> Your task
Take the entries that follow and return exactly the lines from the one holding "return self.sems[-1]" through the one holding "KD, 6, N, E])", both included. Nothing else is needed.
Segment Open
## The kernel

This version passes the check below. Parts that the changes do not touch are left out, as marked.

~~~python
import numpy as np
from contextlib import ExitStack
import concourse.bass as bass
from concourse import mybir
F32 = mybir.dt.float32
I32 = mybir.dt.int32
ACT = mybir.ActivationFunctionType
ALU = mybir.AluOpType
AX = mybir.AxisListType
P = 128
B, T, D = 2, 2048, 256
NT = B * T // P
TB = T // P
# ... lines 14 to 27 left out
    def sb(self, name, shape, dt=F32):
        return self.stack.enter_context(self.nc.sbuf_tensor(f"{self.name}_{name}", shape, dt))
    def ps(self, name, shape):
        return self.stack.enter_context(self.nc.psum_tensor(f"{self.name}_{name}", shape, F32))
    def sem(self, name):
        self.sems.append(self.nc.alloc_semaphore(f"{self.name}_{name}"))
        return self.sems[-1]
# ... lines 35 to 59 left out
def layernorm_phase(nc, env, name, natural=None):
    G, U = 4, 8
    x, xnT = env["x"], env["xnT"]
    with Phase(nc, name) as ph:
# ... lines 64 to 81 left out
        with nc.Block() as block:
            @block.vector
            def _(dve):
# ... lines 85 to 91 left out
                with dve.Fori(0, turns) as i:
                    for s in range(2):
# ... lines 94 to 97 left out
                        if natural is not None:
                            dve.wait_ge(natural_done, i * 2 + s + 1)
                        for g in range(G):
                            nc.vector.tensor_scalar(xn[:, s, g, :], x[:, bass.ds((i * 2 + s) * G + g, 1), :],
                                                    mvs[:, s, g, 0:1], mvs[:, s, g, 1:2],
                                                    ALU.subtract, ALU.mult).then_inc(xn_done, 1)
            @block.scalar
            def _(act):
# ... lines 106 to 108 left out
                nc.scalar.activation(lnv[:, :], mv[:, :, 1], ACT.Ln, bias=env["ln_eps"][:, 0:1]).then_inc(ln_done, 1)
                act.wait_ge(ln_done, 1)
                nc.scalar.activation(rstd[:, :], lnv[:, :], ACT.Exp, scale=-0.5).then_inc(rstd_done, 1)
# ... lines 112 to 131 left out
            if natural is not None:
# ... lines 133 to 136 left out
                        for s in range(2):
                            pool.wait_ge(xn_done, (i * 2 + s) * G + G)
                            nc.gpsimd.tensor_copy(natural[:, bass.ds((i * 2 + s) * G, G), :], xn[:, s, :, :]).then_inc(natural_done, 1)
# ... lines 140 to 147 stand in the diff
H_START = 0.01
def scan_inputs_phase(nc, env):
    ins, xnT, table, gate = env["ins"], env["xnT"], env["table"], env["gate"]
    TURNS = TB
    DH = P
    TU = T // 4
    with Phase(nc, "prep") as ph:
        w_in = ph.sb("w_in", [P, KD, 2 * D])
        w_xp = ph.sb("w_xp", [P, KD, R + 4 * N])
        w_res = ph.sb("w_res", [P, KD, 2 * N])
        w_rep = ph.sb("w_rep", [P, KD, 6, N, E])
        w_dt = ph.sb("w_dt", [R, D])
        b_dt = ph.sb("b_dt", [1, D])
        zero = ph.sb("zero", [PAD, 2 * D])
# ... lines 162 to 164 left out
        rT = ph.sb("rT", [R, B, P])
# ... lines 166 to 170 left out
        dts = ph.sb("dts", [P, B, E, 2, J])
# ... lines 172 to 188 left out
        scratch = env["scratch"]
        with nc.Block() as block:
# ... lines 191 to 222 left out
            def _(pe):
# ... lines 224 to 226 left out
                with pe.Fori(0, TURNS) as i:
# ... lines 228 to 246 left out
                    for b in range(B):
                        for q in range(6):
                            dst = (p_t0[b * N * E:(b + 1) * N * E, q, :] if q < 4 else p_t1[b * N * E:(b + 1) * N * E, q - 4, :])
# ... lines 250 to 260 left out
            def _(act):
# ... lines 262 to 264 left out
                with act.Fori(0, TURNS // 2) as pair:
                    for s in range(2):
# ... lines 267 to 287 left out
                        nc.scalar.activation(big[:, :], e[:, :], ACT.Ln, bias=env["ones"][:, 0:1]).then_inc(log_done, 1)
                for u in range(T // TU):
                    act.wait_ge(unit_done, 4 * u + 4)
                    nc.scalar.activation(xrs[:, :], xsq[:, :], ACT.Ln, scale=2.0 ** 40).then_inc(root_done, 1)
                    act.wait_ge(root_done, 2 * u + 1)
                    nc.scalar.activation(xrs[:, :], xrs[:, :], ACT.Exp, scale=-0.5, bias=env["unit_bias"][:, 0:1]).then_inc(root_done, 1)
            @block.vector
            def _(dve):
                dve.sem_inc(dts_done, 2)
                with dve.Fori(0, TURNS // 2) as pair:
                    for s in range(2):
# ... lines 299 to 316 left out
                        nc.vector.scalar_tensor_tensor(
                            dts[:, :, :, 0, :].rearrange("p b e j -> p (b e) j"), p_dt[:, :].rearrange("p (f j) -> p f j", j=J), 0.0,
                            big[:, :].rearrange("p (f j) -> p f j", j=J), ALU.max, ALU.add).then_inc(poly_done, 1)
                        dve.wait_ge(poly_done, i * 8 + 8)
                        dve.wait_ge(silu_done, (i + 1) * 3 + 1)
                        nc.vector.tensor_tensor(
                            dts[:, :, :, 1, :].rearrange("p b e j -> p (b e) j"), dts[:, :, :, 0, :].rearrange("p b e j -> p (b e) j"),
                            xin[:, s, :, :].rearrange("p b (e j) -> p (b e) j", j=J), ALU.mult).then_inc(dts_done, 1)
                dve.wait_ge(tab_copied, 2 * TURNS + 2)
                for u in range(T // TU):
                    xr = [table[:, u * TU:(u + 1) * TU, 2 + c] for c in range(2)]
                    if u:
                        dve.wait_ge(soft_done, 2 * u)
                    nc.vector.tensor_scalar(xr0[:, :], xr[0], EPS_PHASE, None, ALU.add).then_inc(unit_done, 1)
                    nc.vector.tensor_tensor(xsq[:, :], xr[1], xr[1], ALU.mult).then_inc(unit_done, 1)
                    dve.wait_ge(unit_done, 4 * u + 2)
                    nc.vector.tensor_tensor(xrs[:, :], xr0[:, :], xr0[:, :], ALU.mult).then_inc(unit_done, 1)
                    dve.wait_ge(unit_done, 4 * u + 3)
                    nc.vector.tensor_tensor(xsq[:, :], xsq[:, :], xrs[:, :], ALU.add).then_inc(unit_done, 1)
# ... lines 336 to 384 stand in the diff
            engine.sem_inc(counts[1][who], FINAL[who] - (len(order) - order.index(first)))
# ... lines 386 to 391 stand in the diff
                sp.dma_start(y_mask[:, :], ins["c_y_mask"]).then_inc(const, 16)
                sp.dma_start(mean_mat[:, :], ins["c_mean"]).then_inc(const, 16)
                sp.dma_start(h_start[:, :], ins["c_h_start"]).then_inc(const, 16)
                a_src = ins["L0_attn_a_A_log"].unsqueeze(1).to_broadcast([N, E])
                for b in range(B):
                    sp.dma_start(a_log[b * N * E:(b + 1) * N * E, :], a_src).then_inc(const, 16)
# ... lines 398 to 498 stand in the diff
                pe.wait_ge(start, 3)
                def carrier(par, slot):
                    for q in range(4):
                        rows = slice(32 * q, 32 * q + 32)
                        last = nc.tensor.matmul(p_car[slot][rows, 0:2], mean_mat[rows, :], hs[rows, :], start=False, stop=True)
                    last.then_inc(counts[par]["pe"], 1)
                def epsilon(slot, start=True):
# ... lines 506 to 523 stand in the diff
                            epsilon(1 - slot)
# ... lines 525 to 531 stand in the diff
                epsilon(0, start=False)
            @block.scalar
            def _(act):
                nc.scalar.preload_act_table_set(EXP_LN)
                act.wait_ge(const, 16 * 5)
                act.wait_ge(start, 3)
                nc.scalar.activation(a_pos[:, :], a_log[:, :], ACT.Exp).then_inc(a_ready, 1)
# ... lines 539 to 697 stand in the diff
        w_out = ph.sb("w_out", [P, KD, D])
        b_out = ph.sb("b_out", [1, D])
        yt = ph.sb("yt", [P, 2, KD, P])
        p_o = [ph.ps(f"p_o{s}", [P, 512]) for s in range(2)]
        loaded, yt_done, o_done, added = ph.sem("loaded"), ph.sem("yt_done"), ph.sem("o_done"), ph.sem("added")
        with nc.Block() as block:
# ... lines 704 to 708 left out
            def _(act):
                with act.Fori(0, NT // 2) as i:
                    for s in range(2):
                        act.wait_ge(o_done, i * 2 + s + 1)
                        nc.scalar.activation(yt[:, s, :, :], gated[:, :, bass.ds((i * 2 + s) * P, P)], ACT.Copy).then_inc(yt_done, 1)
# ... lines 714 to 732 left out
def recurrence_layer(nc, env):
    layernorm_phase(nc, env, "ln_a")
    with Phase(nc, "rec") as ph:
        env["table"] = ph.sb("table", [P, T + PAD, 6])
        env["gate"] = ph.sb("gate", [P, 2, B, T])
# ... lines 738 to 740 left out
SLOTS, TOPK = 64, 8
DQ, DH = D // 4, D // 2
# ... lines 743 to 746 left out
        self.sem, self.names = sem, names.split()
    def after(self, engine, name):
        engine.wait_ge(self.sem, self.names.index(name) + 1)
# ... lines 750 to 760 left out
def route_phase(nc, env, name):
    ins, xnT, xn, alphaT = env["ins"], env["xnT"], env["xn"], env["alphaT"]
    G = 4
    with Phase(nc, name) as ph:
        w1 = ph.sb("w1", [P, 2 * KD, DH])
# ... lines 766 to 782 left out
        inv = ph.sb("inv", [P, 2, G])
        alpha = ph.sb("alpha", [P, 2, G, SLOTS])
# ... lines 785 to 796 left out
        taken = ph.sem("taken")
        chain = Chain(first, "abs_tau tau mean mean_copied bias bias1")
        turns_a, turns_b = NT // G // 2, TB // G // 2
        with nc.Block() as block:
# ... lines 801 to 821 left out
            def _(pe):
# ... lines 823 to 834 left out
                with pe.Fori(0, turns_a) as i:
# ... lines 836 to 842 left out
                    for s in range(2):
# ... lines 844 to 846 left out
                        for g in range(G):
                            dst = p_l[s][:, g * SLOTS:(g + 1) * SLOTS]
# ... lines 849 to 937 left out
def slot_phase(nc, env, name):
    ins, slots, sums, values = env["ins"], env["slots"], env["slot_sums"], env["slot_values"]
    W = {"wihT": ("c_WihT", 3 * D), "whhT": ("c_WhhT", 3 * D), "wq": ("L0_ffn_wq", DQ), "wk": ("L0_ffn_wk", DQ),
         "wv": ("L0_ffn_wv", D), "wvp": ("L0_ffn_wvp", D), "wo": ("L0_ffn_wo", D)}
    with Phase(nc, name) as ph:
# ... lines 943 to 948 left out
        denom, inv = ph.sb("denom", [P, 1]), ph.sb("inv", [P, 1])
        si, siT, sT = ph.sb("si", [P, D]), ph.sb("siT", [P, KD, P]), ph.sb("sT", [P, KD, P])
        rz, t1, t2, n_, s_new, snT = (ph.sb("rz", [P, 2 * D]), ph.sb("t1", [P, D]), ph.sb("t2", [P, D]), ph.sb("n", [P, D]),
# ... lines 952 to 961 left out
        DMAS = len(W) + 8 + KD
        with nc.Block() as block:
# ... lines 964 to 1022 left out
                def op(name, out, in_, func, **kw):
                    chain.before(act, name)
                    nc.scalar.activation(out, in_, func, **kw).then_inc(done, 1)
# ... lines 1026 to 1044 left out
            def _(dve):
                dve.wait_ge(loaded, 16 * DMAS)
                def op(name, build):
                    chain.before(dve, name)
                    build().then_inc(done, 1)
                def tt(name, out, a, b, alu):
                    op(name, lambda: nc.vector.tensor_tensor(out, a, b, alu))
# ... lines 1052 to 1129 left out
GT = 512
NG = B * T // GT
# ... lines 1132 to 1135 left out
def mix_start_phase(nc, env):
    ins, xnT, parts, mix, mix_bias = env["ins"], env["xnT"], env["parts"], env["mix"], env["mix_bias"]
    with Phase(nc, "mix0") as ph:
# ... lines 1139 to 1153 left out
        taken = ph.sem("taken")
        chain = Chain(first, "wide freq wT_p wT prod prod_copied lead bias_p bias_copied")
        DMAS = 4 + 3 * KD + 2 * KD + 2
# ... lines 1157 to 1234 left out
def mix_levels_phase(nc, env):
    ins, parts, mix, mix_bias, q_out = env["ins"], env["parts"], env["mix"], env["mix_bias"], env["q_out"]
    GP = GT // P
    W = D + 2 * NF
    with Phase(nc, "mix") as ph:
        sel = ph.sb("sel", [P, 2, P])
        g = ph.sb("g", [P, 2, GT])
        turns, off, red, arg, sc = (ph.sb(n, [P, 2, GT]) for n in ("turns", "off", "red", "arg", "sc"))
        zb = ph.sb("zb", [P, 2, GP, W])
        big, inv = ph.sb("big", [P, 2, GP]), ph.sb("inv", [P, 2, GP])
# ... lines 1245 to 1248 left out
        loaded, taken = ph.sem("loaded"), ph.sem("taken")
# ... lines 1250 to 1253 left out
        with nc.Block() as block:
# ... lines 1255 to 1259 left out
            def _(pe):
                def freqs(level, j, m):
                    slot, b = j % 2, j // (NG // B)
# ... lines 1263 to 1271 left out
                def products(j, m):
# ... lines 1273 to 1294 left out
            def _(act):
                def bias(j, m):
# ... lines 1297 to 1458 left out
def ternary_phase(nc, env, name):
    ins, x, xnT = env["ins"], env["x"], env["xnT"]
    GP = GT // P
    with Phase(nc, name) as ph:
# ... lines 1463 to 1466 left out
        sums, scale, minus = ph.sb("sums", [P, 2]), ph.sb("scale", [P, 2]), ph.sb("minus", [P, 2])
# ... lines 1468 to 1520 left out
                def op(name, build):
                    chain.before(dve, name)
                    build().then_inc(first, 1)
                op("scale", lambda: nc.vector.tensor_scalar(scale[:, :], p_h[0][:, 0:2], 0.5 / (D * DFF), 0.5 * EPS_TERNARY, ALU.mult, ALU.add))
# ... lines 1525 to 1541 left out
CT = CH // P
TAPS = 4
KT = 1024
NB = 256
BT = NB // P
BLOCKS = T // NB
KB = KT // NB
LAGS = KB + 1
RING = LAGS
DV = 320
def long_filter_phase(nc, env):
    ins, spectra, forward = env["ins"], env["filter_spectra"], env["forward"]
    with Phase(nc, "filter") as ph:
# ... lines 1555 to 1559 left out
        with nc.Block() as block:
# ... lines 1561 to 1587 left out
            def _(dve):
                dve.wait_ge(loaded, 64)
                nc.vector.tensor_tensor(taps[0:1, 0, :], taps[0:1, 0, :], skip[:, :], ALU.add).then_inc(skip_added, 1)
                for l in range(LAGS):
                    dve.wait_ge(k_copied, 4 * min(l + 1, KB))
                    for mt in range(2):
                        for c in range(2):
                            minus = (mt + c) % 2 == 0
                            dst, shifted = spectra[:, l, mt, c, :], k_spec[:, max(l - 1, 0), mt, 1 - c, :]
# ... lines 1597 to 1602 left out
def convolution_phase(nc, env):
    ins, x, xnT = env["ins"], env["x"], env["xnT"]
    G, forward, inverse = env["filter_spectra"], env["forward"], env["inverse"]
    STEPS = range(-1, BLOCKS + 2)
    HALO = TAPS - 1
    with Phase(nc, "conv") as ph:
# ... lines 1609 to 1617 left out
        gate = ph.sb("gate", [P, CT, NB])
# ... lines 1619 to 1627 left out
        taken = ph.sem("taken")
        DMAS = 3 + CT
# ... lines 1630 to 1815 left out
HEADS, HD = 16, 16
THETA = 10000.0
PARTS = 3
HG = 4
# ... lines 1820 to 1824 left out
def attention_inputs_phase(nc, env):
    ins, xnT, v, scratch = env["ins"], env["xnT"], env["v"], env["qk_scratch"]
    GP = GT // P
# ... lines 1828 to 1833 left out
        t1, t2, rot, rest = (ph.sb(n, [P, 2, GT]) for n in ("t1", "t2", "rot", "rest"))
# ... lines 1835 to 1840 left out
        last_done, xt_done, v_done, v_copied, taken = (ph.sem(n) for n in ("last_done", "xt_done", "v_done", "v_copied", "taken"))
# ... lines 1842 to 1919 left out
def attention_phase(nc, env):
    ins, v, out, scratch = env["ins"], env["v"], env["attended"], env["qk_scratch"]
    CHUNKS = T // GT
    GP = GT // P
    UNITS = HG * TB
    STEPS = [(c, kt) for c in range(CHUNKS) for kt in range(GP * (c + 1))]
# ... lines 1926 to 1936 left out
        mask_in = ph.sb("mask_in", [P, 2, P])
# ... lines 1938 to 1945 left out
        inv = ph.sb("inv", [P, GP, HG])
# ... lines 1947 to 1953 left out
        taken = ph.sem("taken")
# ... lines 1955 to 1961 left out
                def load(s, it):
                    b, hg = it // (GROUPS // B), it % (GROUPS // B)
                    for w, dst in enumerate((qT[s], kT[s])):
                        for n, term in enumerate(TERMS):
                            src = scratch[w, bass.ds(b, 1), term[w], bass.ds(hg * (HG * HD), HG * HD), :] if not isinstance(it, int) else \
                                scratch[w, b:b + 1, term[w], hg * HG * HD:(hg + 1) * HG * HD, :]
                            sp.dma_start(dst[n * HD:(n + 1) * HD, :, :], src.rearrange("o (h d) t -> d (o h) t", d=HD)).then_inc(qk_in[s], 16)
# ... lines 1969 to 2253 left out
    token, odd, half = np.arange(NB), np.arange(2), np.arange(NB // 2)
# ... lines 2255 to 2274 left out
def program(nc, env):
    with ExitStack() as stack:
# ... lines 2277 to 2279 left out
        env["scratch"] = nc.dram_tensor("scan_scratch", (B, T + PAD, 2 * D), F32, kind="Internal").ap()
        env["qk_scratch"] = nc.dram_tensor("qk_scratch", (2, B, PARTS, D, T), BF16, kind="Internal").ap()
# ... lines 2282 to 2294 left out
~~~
Segment Closed
> Answer box
        return self.sems[-1]
# ... lines 35 to 59 left out
def layernorm_phase(nc, env, name, natural=None):
    G, U = 4, 8
    x, xnT = env["x"], env["xnT"]
    with Phase(nc, name) as ph:
# ... lines 64 to 81 left out
        with nc.Block() as block:
            @block.vector
            def _(dve):
# ... lines 85 to 91 left out
                with dve.Fori(0, turns) as i:
                    for s in range(2):
# ... lines 94 to 97 left out
                        if natural is not None:
                            dve.wait_ge(natural_done, i * 2 + s + 1)
                        for g in range(G):
                            nc.vector.tensor_scalar(xn[:, s, g, :], x[:, bass.ds((i * 2 + s) * G + g, 1), :],
                                                    mvs[:, s, g, 0:1], mvs[:, s, g, 1:2],
                                                    ALU.subtract, ALU.mult).then_inc(xn_done, 1)
            @block.scalar
            def _(act):
# ... lines 106 to 108 left out
                nc.scalar.activation(lnv[:, :], mv[:, :, 1], ACT.Ln, bias=env["ln_eps"][:, 0:1]).then_inc(ln_done, 1)
                act.wait_ge(ln_done, 1)
                nc.scalar.activation(rstd[:, :], lnv[:, :], ACT.Exp, scale=-0.5).then_inc(rstd_done, 1)
# ... lines 112 to 131 left out
            if natural is not None:
# ... lines 133 to 136 left out
                        for s in range(2):
                            pool.wait_ge(xn_done, (i * 2 + s) * G + G)
                            nc.gpsimd.tensor_copy(natural[:, bass.ds((i * 2 + s) * G, G), :], xn[:, s, :, :]).then_inc(natural_done, 1)
# ... lines 140 to 147 stand in the diff
H_START = 0.01
def scan_inputs_phase(nc, env):
    ins, xnT, table, gate = env["ins"], env["xnT"], env["table"], env["gate"]
    TURNS = TB
    DH = P
    TU = T // 4
    with Phase(nc, "prep") as ph:
        w_in = ph.sb("w_in", [P, KD, 2 * D])
        w_xp = ph.sb("w_xp", [P, KD, R + 4 * N])
        w_res = ph.sb("w_res", [P, KD, 2 * N])
        w_rep = ph.sb("w_rep", [P, KD, 6, N, E])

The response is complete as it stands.